The feature is called "Primitive Shader", implying that it is fully programmable shader based culling system. It is not fixed function hardware. If I understood properly, the developer needs to write these primitive shaders to improve the culling rate. So far no graphics API exposes this feature. There's also discussion about the possibility of AMD autogenerating these primitive shaders in the future drivers. Without full spec of the system, I can't really say whether this is possible in the general case, and how hard problem it is to solve.
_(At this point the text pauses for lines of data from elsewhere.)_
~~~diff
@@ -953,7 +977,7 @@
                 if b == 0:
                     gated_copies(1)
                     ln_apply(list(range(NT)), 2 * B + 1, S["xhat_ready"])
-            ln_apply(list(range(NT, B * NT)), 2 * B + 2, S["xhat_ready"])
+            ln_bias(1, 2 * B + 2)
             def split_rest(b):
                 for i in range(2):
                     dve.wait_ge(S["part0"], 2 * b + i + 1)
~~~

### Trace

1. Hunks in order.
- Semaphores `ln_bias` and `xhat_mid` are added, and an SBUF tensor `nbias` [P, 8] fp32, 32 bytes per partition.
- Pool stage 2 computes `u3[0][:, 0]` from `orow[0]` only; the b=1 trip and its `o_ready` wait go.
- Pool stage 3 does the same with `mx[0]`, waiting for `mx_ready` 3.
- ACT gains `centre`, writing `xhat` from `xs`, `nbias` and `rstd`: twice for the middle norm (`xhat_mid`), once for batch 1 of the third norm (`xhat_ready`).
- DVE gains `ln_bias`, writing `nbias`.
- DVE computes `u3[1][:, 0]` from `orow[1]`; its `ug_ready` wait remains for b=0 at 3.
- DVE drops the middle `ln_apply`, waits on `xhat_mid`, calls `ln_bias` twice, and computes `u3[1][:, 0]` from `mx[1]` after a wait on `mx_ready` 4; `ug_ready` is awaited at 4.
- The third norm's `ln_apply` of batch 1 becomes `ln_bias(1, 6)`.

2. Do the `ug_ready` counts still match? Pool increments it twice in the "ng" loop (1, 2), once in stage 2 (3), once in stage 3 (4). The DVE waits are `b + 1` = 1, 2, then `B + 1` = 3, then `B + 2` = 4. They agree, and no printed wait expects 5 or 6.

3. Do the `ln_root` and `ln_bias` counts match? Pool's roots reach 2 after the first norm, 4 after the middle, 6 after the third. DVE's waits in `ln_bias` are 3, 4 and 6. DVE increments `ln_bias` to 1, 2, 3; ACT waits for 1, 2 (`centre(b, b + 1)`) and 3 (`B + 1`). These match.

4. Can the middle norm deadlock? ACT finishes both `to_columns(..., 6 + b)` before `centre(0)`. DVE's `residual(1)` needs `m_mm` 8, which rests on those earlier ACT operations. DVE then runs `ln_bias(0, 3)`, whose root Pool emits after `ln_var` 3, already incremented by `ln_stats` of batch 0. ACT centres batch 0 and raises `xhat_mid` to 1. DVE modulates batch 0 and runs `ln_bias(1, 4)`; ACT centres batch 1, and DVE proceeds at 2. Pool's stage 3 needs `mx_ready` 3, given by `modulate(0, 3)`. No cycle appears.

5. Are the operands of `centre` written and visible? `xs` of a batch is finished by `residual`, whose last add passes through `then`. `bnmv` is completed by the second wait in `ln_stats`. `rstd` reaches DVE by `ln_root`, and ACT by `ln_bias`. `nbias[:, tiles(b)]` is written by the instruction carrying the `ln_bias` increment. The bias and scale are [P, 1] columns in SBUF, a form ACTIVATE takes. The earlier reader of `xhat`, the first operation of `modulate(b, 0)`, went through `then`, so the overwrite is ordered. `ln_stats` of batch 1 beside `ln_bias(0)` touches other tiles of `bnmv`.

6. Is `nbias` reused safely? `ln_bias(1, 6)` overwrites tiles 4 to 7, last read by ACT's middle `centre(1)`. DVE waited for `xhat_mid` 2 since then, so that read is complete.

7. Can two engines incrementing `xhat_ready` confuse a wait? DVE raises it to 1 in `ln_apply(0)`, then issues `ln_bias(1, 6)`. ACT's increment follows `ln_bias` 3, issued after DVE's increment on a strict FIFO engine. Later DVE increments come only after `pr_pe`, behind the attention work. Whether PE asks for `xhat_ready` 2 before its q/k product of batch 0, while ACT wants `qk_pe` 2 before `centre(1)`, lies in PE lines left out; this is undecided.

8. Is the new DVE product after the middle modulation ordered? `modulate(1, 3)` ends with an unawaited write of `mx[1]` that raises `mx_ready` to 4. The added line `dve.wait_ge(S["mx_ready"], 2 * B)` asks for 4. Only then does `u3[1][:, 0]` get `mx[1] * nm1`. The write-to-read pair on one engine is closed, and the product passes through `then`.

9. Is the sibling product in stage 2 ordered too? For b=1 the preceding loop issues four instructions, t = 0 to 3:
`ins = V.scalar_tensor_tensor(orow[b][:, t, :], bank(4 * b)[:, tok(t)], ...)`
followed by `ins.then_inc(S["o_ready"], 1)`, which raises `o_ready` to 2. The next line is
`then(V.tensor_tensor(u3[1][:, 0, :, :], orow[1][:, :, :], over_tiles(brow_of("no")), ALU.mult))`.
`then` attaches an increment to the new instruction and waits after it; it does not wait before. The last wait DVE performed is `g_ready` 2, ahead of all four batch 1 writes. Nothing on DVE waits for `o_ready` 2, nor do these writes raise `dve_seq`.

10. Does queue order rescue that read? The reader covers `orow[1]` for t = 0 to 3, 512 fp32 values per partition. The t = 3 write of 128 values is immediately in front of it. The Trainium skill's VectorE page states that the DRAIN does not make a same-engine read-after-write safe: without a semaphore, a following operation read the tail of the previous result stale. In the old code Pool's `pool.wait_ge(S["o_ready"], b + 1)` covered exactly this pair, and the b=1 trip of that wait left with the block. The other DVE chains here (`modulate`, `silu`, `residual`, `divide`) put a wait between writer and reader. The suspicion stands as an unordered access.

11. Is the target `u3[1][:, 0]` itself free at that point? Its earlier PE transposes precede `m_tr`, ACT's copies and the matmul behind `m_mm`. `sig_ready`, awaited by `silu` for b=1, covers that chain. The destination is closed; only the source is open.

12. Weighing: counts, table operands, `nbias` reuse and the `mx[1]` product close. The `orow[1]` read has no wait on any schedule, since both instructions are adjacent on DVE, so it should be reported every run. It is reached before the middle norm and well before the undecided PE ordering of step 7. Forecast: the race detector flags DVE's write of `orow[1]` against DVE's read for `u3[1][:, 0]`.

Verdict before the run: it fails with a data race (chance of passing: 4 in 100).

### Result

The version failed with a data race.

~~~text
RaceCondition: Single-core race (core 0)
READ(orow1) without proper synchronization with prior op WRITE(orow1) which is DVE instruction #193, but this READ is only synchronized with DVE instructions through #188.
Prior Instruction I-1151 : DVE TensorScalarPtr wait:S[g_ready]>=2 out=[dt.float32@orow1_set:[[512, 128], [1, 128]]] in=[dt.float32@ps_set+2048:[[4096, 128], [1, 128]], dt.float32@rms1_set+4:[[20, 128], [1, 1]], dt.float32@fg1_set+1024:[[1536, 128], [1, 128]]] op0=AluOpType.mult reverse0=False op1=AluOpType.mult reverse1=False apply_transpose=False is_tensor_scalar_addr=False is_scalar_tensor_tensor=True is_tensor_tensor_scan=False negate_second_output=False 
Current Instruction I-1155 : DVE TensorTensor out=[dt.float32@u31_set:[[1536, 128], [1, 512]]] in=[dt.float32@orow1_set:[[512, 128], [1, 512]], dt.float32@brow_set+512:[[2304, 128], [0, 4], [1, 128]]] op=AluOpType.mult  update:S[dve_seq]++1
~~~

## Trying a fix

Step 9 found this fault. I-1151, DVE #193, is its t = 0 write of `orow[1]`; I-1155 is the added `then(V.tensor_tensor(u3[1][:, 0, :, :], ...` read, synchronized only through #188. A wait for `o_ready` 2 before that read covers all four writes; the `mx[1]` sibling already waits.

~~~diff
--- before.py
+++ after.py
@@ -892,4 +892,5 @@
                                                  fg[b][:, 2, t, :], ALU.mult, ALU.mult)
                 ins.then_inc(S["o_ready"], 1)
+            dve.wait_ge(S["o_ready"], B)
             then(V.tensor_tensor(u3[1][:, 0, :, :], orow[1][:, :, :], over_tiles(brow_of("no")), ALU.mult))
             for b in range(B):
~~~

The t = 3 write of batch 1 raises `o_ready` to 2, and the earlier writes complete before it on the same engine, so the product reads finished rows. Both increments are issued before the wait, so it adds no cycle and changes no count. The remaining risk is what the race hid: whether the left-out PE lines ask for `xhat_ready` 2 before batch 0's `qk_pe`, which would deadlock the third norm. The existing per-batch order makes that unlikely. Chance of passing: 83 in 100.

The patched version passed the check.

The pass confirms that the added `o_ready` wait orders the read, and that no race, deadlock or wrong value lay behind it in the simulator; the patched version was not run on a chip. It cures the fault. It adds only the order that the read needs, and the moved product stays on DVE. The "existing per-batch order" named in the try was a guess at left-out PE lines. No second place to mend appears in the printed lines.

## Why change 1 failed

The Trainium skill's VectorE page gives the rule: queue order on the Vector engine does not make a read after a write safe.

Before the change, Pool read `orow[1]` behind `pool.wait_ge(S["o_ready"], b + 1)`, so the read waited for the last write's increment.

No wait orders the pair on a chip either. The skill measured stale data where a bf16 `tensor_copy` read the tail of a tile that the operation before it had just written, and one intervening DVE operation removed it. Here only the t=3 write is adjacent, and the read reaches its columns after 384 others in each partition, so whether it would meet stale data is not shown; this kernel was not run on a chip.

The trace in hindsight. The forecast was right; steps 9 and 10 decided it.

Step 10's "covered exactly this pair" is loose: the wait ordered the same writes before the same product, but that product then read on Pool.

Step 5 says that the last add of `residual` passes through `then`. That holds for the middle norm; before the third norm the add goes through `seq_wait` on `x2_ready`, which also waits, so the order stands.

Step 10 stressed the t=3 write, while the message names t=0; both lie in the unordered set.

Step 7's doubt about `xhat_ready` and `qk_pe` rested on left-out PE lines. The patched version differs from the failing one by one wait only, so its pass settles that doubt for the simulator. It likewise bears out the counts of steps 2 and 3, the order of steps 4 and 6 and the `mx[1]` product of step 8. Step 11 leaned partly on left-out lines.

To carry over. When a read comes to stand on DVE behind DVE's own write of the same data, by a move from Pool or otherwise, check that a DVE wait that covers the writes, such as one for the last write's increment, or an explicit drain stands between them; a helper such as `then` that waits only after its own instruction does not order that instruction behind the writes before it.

GPU culling was originally designed to avoid GCN2 hardware bottlenecks (consoles). GCN3, GCN4 and GCN5 all reduced geometry related bottlenecks, making techniques like these slightly less useful. There's still lots of GCN1/GCN2 cards around. For example R7 360, R9 390 and 390X were GCN2 based. Only 380, 380X and Fury used GCN3. Also in 400 series, everything below R7 460 is based on GCN2 and GCN1.
GCNs geometry bottleneck is mostly visible when you have high triangle per pixel density. Consoles render usually at 900p or 1080p. This is 2x-3x less pixels than 1440p. GPU executes significantly less pixel shader instances on average per each triangle at 900p vs 1440p. This results in significantly worse GPU utilization when geometry is the bottleneck. Result = culling gives a significant advantage.
GPU culling is still a very good technique, but the biggest impact can be seen on GCN1/GCN2 hardware and/or at lower rendering resolution. These benchmarks are 1440p on GCN5. Apparently the game doesn't have enough triangle density or depth complexity (occlusion) to see benefit of GPU culling in this scenario. We don't know exactly what their algorithm is doing. I am assuming their algorithm is similar to Frostbite's:
https://www.slideshare.net/gwihlidal/optimizing-the-graphics-pipeline-with-compute-gdc-2016. Frostbite's algorithm is designed for GCN2, but their algorithm still shows significant gains on GCN3 (Fury X), especially when culling is done using async compute. The culling cost could be easily reduced by removing some culling steps that modern GPUs handle efficiently.